The reasons are pretty self-explanatory. It is the only piece of Cambridge work I am doing this year and so, I’ve had time to reflect and truly engage with the material. For once, I’ve been able to redraft meaningfully, and produce something I genuinely feel proud of, not just something mechanically written under pressure to get a decent 2:1. I only wish I could give every piece of Cambridge work this level of care. But, even when you’re putting in long hours in the library, that kind of sustained attention simply isn’t feasible.
When your mind is constantly occupied by the next deadline, you’re not encouraged to think, you’re encouraged to produce. Term often feels like a continuous exam, where the aim is to always just get something down on paper rather than meticulously taking the time to get it right.

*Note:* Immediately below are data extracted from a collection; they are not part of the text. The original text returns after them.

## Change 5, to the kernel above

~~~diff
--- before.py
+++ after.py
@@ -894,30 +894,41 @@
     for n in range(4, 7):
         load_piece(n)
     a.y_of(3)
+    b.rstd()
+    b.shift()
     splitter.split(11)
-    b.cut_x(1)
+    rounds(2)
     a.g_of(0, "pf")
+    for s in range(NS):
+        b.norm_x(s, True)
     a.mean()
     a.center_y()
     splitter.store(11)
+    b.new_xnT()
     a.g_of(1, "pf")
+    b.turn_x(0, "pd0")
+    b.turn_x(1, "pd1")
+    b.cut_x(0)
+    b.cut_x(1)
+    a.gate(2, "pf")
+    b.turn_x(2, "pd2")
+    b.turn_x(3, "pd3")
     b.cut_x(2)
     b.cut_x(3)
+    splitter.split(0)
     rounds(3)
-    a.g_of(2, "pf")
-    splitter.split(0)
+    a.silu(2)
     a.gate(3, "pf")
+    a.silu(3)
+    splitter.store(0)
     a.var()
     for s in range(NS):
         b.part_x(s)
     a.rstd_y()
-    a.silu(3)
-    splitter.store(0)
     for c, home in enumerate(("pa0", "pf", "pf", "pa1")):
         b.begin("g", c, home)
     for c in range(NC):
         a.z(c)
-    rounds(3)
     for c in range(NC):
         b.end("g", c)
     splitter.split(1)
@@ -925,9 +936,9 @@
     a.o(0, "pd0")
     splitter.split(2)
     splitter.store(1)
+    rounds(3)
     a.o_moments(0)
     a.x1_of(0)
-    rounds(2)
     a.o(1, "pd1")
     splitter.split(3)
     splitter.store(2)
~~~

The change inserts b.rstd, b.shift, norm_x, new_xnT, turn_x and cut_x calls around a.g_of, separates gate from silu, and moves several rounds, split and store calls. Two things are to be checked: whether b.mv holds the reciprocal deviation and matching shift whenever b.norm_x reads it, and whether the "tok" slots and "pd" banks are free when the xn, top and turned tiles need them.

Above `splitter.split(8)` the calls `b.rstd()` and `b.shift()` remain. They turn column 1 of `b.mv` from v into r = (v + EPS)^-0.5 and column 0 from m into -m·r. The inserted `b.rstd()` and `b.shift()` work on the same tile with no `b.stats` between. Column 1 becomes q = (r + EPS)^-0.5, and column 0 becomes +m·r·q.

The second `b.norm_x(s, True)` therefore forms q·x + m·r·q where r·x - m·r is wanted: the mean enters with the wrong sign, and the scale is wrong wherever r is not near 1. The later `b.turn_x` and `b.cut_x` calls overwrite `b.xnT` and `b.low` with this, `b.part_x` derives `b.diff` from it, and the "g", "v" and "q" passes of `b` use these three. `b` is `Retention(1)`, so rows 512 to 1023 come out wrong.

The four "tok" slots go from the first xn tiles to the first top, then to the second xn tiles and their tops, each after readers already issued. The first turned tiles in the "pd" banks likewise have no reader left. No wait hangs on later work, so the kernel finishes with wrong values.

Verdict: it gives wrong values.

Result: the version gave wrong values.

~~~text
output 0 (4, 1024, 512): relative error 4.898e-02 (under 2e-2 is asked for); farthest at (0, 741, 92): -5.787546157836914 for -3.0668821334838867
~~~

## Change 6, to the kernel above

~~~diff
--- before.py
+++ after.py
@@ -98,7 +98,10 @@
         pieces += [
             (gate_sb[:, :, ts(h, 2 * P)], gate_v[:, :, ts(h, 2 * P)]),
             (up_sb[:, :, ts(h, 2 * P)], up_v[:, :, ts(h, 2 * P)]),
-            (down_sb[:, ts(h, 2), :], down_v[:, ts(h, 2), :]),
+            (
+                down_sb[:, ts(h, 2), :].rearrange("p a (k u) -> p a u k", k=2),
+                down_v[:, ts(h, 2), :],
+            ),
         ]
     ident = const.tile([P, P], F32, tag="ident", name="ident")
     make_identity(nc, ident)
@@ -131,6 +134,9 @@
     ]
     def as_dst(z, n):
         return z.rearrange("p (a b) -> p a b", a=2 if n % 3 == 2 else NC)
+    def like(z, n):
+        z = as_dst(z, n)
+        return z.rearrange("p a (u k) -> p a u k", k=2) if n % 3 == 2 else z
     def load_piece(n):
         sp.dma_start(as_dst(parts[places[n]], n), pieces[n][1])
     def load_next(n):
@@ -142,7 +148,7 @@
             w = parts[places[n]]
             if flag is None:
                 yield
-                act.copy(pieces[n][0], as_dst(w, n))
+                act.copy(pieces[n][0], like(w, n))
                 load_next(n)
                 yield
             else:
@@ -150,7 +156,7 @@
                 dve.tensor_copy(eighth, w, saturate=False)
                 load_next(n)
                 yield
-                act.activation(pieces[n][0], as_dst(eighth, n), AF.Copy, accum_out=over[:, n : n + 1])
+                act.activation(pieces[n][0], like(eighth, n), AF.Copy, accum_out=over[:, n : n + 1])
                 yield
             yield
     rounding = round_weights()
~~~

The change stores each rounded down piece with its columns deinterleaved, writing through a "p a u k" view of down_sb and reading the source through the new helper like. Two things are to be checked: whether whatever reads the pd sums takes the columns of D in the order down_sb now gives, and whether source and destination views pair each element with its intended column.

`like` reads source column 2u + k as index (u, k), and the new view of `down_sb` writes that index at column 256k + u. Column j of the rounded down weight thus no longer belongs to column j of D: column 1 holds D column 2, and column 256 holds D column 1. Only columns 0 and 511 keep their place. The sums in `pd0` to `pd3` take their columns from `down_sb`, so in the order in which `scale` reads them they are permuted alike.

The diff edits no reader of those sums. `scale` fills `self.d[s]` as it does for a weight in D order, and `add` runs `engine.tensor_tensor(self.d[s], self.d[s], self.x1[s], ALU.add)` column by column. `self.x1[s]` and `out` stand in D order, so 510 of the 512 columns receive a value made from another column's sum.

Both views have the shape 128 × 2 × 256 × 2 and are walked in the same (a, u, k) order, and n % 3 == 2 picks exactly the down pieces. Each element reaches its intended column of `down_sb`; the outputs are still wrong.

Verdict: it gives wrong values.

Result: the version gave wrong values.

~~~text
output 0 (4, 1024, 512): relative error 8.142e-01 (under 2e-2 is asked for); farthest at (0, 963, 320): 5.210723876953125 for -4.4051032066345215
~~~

While I have witnessed many people do both, I, and many other students, simply do not work like this.
This is deeply ironic. Cambridge prides itself on its pursuit of excellence, and rightly so. It would be disrespectful to deny the university that. But, on a day-to-day basis, that ideal feels completely detached from how the system actually functions. The model conflates rigour with speed, as though true academic quality is best demonstrated by how quickly one can turn around something completely polished under pressure. Of course, deadlines do exist in the real world and academics do work under pressure, but those pressures are usually aligned with quality, not speed.
“You’re not encouraged to think, you’re encouraged to produce”

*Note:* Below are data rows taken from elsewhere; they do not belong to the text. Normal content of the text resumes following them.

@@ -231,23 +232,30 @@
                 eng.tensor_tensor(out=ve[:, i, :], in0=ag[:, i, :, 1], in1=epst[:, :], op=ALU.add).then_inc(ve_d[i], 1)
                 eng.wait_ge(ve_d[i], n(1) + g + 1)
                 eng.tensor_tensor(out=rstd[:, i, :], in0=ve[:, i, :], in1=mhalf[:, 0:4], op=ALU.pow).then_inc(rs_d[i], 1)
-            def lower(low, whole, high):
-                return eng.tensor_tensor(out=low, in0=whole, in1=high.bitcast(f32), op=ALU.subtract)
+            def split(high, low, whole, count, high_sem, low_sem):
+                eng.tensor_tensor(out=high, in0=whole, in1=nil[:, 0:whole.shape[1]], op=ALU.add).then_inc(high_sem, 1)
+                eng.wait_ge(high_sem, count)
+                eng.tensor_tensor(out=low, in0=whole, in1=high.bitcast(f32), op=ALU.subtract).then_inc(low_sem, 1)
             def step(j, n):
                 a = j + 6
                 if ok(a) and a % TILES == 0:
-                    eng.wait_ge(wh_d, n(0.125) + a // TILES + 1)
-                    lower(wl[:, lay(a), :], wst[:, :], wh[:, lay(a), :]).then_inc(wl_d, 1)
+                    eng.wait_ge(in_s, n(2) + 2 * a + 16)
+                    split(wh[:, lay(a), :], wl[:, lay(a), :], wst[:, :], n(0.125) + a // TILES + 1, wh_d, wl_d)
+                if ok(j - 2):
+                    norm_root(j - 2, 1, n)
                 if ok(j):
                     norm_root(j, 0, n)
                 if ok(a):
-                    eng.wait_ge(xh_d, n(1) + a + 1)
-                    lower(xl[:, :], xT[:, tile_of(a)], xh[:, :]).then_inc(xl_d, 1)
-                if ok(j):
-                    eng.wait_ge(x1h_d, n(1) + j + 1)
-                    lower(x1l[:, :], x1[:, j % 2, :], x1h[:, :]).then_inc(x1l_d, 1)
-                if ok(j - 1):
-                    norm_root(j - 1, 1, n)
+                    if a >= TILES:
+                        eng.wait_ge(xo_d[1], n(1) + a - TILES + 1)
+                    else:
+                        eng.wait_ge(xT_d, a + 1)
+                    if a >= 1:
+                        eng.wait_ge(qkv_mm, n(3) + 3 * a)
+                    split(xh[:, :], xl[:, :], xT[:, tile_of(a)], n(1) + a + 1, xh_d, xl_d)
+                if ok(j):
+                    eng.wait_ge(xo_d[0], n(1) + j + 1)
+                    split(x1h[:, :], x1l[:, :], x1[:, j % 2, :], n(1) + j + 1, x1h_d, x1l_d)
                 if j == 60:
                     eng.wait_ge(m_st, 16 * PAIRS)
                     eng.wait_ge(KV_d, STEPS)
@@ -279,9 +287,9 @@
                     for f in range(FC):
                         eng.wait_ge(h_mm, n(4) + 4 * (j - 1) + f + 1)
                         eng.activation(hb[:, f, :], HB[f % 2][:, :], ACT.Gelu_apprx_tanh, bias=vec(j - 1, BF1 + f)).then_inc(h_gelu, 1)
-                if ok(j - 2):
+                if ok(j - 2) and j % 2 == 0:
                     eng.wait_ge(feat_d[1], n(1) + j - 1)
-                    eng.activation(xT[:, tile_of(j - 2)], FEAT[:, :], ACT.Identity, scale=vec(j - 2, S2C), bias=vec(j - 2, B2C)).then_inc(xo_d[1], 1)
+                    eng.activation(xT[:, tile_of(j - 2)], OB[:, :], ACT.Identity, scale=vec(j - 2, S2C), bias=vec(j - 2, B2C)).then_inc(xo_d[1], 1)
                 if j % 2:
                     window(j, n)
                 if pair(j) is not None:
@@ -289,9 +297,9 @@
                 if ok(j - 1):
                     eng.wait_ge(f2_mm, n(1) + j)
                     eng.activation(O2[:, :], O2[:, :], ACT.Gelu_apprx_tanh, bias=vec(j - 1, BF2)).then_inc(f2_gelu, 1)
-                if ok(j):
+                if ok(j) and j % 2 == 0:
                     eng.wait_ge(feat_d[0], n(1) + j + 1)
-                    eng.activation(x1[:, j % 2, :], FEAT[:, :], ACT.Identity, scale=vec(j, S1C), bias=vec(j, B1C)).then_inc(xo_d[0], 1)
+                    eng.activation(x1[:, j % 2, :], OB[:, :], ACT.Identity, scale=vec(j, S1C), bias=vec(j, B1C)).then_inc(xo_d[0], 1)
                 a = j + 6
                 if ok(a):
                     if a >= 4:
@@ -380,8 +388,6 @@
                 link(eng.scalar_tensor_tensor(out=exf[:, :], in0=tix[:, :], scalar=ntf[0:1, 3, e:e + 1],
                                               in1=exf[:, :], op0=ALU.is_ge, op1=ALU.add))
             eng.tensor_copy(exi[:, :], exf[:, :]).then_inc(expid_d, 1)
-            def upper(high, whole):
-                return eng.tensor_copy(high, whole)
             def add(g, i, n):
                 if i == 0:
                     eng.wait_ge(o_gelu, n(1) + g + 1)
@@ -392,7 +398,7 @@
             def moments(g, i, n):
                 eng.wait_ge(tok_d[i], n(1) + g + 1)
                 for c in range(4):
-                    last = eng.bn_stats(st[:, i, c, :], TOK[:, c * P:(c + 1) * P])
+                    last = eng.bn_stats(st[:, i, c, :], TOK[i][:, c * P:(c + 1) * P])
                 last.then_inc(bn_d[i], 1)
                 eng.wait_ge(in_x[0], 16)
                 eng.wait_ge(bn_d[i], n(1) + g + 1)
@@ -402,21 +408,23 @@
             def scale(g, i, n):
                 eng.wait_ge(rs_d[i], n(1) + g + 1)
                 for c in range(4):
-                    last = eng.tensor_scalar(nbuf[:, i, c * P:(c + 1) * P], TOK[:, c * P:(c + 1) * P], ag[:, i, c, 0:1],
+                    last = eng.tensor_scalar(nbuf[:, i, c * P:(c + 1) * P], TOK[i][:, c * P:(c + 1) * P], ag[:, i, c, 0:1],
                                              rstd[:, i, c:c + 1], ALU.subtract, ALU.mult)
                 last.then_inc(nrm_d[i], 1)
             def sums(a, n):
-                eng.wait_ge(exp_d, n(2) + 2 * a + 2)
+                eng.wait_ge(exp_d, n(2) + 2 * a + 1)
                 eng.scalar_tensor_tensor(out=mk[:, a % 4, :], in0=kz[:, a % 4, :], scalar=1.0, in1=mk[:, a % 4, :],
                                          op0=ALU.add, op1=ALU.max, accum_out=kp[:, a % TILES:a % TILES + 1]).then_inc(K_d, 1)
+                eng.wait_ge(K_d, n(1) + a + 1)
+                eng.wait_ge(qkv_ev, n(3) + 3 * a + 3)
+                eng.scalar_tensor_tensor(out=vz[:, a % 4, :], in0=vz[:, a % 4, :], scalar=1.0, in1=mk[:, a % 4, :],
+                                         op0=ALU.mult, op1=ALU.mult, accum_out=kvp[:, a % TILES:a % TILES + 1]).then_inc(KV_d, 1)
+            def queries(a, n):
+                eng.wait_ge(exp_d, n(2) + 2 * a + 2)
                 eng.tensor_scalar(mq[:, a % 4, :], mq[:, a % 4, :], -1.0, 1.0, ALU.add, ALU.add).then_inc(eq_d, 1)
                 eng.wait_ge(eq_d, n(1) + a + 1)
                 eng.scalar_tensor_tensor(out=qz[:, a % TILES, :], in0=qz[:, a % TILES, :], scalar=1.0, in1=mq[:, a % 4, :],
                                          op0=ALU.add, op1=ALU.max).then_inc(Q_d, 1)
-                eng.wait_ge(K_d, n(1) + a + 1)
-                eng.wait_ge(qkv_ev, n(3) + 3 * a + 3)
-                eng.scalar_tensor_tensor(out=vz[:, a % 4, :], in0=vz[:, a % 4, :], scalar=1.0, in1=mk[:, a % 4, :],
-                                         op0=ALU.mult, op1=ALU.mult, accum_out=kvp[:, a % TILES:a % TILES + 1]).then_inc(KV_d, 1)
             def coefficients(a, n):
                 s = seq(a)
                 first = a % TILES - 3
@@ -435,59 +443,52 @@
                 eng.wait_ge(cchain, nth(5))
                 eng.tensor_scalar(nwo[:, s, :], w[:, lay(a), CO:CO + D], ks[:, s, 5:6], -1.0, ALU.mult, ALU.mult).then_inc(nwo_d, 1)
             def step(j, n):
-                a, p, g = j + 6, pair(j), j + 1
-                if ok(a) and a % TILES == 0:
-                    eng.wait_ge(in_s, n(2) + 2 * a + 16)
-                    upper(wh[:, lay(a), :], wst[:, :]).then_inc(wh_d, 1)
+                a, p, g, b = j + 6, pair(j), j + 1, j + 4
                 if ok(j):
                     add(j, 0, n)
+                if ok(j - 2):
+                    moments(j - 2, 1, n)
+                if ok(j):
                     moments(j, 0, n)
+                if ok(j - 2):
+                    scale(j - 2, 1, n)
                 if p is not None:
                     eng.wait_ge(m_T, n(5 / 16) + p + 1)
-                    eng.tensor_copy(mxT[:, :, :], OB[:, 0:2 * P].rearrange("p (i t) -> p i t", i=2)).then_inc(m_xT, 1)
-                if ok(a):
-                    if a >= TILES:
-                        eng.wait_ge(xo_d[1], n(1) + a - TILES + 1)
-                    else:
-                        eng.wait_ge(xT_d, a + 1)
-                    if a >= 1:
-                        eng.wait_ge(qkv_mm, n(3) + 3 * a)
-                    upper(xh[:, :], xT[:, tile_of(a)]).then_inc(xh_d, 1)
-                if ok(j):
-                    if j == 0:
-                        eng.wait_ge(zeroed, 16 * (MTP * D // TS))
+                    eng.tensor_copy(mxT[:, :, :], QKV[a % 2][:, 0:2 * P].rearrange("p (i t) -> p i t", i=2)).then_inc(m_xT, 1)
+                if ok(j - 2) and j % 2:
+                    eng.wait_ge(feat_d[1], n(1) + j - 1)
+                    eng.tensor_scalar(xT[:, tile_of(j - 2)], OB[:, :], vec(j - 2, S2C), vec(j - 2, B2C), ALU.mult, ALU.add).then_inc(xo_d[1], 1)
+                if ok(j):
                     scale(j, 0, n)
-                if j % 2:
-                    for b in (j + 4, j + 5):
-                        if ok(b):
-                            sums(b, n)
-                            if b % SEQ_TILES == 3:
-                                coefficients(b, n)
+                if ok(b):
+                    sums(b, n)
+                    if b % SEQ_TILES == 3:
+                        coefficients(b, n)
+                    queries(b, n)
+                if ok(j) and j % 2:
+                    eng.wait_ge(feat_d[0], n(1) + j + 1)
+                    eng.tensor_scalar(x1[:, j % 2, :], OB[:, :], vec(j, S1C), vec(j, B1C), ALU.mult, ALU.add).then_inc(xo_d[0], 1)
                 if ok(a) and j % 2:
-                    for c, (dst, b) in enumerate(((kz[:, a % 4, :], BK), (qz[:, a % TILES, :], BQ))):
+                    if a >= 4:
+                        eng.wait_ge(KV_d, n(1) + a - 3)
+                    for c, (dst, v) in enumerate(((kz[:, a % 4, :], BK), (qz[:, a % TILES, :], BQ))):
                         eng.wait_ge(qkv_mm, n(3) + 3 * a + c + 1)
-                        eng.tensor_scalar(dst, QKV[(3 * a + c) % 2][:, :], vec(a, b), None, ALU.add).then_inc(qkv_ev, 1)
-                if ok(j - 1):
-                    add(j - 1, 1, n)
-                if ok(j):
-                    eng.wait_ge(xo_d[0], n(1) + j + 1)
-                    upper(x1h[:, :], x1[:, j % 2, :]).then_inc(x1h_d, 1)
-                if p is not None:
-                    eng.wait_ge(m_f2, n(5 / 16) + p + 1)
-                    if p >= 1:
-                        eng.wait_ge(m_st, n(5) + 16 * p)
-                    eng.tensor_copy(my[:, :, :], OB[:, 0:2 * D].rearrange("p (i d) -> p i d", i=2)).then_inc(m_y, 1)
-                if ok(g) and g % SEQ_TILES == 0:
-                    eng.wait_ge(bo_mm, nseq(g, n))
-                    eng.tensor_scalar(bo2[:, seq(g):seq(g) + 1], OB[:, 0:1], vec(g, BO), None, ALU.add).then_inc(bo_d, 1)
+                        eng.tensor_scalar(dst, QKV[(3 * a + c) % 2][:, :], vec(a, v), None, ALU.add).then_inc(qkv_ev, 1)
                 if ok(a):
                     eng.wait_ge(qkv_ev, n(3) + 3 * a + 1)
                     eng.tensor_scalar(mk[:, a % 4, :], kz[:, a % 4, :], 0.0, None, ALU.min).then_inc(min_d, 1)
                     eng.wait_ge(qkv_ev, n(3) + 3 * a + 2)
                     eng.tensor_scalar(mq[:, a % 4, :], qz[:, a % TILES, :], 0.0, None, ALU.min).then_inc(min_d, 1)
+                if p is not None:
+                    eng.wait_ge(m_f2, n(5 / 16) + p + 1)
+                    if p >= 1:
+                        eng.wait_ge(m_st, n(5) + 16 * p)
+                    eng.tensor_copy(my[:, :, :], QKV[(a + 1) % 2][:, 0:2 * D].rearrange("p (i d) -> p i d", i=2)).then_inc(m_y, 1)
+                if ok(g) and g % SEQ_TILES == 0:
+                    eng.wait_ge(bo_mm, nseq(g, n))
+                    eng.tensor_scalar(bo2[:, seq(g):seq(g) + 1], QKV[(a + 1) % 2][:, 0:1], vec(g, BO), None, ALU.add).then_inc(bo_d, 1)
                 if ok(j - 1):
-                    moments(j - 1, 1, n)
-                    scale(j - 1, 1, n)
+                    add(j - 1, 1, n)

This truth is obvious to anyone who lives it. Despite this, Cambridge just won’t change. The current model reinforces the University’s old-age brand: prestigious, elite, and traditional. It rests on an antiquated belief that busyness equals brilliance; that intellectual strength is best proven by endurance.
This logic is self-defeating. It has created a culture where, during term time, students internalise the idea that quickly producing decent work is the goal, rather than learning to produce high-quality work through sustained thinking and revisions. The latter skill is essential not just for dissertations and coursework, but even for exams, where time is indeed limited but quality still matters. A weekly supervision essay may sharpen certain skills, but it does not always speak to a deeper engagement with that week’s material. How much can you reflect on specific feedback for one essay when the next is already under way?
My argument is not that Cambridge should be less demanding. It should be demanding by virtue, but that its demands must evolve. Rather than rewarding output or the ability to not combust under relentless pressure, Cambridge should shift its focus towards encouraging more high-quality and thoughtful work.
My time abroad has shown me that academic excellence, at least for me, seems to thrive not under harsh conditions but in an environment that allows for sitting with material and carefully troubling it. When students are given enough time to reflect and revise, many will move beyond the ‘good enough’ work that constant pressure produces. A solid 2:1 might quickly become a first if we were allowed to sit with content for just a bit longer.
Cambridge prides itself on educating the brightest minds. But if it wants to continue to honour this, it ought to re-examine how it defines academic success in undergraduate studies and whether its current pace allows students to reach their full potential at all.